“李牧道友,你這可是看不起我竹山的弟子們不屑跟我們論道,或者是不屑跟我們分享?”此人說話語速較快,可見脾氣較為衝。
“李牧道友,你祖師乃是我的朋友,雖然我們不經常會麵,但是他組織的每一屆弟子我都知曉,可笑的是菩提祖師道法精深,可他的每一屆弟子不是草包就是酒囊飯袋,而你除了那兩句畫以外難不成也是酒囊飯袋?”清潭道人話風一轉,滿嘴的不屑迎麵撲來。
禮貌氣憤,這道人也算是修行時間較長的,怎麽一點素質都沒有,難道修的隻是功法禮儀什麽的全都拋之腦後。
“清潭道人,這世上道法容易修,但是做人特別難,應該這樣說,世上道法容易修,做人做仙,做鬼做神都比較難做,所以您還是小心一點,您的話!”李牧不甘示弱。

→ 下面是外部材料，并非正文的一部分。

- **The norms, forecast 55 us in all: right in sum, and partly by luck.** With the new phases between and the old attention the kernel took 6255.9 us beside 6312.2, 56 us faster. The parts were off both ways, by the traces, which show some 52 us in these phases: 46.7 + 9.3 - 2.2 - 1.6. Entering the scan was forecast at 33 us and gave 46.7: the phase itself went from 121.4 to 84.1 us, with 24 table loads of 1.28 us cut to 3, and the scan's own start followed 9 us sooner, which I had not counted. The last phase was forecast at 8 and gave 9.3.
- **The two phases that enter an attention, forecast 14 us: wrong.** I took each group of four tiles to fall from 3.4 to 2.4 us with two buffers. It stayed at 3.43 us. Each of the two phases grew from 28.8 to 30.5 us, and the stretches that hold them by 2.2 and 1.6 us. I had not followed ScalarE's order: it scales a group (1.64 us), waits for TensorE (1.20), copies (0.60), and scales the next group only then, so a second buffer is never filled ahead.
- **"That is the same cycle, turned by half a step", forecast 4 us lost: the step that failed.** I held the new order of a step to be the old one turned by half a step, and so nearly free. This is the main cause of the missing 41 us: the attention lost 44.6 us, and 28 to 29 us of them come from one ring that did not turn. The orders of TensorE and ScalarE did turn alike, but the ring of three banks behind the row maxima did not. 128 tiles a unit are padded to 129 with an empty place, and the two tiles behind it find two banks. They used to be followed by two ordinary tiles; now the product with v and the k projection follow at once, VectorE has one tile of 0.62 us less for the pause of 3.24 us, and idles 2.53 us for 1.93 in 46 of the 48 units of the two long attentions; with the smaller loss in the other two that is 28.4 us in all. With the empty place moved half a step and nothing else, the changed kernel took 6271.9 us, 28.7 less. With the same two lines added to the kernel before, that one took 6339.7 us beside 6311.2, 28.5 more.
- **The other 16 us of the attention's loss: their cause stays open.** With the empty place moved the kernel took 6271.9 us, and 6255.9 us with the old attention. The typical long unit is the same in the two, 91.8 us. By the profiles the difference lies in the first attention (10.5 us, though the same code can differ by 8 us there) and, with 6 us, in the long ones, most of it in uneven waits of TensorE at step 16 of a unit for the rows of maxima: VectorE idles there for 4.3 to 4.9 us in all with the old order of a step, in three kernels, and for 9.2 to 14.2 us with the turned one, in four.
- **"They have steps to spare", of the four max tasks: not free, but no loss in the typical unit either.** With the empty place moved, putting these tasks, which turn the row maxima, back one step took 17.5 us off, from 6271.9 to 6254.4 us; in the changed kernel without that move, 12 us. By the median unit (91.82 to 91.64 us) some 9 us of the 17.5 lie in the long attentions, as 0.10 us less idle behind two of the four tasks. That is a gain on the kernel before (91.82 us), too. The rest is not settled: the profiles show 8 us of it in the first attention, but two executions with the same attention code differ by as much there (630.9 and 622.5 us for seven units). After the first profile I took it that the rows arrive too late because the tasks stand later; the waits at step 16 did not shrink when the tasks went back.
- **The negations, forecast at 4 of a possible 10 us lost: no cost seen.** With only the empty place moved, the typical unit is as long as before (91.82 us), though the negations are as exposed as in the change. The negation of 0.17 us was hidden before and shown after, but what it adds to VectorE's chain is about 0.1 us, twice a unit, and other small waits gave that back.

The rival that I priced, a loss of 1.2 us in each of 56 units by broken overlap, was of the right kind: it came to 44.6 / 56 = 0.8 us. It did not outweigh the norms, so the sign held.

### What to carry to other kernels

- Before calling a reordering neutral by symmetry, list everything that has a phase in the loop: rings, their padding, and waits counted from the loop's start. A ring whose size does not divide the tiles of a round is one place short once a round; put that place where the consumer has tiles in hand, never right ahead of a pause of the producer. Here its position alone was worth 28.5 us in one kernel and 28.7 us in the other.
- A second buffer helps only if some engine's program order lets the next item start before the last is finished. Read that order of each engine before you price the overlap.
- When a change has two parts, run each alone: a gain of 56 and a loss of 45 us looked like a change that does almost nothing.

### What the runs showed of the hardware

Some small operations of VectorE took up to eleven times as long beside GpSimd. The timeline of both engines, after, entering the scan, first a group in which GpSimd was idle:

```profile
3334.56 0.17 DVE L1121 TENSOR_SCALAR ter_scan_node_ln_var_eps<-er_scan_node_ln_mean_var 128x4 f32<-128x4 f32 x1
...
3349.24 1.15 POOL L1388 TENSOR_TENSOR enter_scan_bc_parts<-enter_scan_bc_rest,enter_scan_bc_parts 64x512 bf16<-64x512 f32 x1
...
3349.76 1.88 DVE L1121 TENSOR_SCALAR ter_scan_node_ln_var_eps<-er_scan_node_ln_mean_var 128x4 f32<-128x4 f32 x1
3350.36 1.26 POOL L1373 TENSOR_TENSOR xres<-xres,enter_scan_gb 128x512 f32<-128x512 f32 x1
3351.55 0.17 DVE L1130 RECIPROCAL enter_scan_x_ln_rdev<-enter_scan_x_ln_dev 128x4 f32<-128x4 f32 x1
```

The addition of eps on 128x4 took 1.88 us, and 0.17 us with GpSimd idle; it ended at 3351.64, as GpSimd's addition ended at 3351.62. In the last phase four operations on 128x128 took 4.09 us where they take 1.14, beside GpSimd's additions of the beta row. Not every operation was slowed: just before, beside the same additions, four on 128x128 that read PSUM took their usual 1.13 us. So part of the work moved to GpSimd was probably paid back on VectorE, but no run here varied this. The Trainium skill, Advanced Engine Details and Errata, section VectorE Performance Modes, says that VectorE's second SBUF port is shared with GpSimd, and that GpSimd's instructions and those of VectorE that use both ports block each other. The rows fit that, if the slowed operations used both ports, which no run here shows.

他也不是窩囊廢,別人說的話,他也能夠隱約地察覺到是什麽意思,雖然他有些慫,但是還不至於被別人追著打。
“你……”
“不可放肆!”菩提老祖冷冷的道。
“是,弟子不敢,但是弟子覺得我沒錯,他如此白眼看我們,我們為何要對他親眼有加?”李牧說。
做人得要有底線。
“石可破也,不可奪其堅;丹可磨也,不可奪其赤。匹夫不可奪其誌!這是我的底線。”李牧說完,在場的人先是驚愕,其後紛紛的鼓起掌來。
清潭道人急忙從剩下的墊子上起來,也跟著一起鼓掌,鼓完掌後帶著讚賞的口氣說道:“好一句匹夫不可奪其誌,李牧道友,你莫要生氣之前,我瞧你似乎並不願意教你心理的道法分享出來,所以才說出那些話刺激你,請你相信我並沒有半分的惡意,我尊重菩提祖師也尊重你,你是年輕一代的弟子當中的佼佼者不出意外的話,未來也許就是獨領**的人,我非常的看好你。”